Hem bunun için yorulmam koşmam veya ıslanmam da gerekmiyordu.
Oh ne büyük kolaylık!
Zaman geçtikçe büyüdüm ve büyüdükçe televizyonda izlediğim şeyler değişse de ekran başında geçirdiğim vakitler pek değişmedi.(ödevlerin durumuna göre)
Bir belgesel çekilmiş olsaydı, oturduğum koltukta bıraktığım izlerden ve koltukta bıraktığım vişne suyu lekelerinden (en sevdiğim içecekti) gelişim serüvenim izlenebilirdi.
Bulunduğumuz mahalledeki sokak aile büyüklerimiz tarafından yeterince ‘güvenli’ (arabalar geçer vs) bulunmadığından damda yarattığım mini oyun alanı dışında genelde televizyon izliyordum.
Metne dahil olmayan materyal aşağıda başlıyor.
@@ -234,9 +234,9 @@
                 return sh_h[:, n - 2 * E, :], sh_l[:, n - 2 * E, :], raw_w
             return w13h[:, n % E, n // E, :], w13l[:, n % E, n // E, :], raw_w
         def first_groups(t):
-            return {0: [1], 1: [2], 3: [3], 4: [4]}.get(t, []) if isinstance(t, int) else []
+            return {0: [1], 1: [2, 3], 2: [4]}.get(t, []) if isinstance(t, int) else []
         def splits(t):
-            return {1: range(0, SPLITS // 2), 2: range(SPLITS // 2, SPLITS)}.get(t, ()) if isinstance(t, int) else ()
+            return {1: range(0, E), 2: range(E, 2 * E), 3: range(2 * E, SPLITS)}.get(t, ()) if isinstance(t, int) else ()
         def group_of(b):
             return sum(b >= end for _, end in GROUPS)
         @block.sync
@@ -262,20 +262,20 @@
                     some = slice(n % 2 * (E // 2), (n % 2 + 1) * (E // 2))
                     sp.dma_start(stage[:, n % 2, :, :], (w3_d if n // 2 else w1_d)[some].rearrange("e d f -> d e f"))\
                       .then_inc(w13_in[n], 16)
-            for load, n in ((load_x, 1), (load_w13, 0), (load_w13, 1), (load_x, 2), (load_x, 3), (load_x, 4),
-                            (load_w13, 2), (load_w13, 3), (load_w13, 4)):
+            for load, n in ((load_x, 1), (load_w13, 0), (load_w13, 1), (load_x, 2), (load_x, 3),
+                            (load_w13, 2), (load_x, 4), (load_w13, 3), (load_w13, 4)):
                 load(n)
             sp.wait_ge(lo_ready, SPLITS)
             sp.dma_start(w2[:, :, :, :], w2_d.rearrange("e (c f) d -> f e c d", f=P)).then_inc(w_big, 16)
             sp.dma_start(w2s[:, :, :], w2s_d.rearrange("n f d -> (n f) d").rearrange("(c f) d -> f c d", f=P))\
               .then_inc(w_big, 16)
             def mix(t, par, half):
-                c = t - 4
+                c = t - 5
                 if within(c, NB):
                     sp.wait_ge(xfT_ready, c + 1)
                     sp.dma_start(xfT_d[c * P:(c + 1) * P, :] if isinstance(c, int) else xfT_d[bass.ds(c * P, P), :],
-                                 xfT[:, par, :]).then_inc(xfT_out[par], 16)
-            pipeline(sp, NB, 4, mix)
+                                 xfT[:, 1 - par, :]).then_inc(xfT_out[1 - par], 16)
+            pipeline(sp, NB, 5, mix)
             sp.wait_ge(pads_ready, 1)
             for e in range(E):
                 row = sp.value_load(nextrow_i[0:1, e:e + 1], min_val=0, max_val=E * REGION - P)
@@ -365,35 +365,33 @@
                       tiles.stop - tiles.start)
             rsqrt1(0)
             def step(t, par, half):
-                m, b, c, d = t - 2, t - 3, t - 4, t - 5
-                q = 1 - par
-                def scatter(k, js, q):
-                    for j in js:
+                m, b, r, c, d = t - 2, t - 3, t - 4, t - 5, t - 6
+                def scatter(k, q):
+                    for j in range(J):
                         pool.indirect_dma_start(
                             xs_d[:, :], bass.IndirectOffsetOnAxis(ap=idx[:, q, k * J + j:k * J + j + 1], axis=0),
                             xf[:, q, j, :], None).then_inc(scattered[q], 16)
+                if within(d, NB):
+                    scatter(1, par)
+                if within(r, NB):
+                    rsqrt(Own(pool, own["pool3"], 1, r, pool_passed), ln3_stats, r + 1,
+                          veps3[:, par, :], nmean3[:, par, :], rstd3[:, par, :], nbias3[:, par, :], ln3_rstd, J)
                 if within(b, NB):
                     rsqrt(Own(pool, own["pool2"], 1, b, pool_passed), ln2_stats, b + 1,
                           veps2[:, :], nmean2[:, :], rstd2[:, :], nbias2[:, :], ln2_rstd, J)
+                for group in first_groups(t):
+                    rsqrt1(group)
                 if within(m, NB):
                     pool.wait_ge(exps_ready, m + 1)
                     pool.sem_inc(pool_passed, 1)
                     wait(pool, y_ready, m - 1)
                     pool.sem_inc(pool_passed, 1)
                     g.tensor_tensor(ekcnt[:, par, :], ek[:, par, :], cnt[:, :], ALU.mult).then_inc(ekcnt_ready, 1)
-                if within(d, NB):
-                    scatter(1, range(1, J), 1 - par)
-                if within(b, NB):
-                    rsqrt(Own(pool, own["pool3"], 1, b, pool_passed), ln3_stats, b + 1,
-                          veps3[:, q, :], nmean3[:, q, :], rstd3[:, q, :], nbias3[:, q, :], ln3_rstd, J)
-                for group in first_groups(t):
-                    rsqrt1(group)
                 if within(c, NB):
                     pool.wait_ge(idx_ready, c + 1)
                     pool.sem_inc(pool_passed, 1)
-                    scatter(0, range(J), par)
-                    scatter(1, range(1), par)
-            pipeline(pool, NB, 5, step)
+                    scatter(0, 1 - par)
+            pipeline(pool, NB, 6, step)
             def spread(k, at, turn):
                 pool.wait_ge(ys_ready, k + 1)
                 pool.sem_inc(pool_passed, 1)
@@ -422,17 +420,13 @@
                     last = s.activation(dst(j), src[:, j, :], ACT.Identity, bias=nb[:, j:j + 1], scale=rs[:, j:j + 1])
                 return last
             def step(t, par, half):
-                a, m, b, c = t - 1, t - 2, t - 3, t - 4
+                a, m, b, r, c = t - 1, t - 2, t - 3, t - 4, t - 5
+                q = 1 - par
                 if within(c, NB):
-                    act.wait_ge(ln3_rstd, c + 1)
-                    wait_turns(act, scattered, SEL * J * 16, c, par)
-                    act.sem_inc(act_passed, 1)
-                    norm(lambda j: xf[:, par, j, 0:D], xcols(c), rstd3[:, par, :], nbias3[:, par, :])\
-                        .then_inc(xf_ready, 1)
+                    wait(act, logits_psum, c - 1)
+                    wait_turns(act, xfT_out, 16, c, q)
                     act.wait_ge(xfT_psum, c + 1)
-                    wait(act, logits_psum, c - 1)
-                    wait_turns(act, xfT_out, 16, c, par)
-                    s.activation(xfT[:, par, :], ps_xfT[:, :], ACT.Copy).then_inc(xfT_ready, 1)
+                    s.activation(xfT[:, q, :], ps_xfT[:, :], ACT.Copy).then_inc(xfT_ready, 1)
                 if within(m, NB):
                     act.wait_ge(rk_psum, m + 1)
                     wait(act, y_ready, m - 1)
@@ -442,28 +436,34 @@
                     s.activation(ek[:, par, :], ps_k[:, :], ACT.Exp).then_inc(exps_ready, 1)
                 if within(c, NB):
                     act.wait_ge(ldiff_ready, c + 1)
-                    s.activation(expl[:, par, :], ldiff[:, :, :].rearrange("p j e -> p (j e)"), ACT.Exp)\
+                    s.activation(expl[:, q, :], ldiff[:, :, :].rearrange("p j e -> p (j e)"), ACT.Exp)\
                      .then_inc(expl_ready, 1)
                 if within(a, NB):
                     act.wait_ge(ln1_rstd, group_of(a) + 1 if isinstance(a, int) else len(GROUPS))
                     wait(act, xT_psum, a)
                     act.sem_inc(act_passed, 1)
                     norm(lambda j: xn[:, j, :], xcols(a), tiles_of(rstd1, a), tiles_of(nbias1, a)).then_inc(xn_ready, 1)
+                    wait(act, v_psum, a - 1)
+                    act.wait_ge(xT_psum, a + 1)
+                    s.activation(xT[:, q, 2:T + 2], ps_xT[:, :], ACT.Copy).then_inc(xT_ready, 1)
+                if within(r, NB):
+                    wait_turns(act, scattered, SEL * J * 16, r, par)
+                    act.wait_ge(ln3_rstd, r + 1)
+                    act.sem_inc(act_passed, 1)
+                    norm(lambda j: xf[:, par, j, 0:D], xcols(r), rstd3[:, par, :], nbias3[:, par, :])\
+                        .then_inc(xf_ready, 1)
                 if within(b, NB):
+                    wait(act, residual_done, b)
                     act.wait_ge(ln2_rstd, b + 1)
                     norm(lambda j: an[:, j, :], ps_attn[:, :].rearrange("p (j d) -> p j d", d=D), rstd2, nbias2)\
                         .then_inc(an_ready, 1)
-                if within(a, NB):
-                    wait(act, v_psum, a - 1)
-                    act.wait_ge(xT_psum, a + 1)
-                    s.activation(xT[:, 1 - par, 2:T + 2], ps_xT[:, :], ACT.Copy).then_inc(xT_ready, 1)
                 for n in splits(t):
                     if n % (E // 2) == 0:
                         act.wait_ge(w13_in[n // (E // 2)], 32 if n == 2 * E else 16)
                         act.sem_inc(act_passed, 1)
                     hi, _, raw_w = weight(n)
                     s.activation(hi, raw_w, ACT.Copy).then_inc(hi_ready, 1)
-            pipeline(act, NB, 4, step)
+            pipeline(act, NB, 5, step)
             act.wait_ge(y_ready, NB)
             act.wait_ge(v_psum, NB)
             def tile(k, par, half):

Kitap okumaya da tam bu sebepten hiç vakit kalmıyordu! 80 Günde Devrialem’i çizgi roman halinde okumuş ve bayılmıştım. “İşte bana bunlardan alın!” dediğimi hatırlıyorum ama o zaman kitap çok da ulaşılır değildi. Elimizdeki en iyi buydu, bu kadardı 🙂
Sonra Eda (teknik olarak ablam, pratikte canım kardeşim) bir kütüphaneye üye oldu ve eve ‘akıl almaz’ kitaplarla gelmeye başladı. Duygu Asena mı? Simyacı mı? Sofi’nin Dünyası mı? O kütüphaneye ben neden gitmedim, hatırlamıyorum ama Eda’nın bir kütüphane üyelik kartı vardı ki hala aklımda-epey kıskanmışım demek 🙂

TELEVİZYONSUZLUK

Sonra üniversite okumak için Ankara’ya geldim ve kendimi yurtta buldum. O zamanın efsane dizisi Asmalı Konak’ı izlemediysem tek sebebi kantindeki kalabalıktan hoşlanmıyor olmamdı. Odanızda televizyon yoksa denklem çok basit, izlemiyorsunuz da! Okul bittikten sonra eve çıktığımda televizyonum vardı ve işten geldiğimde haberler, müzik ve dizi izlemek için televizyonu açıyordum.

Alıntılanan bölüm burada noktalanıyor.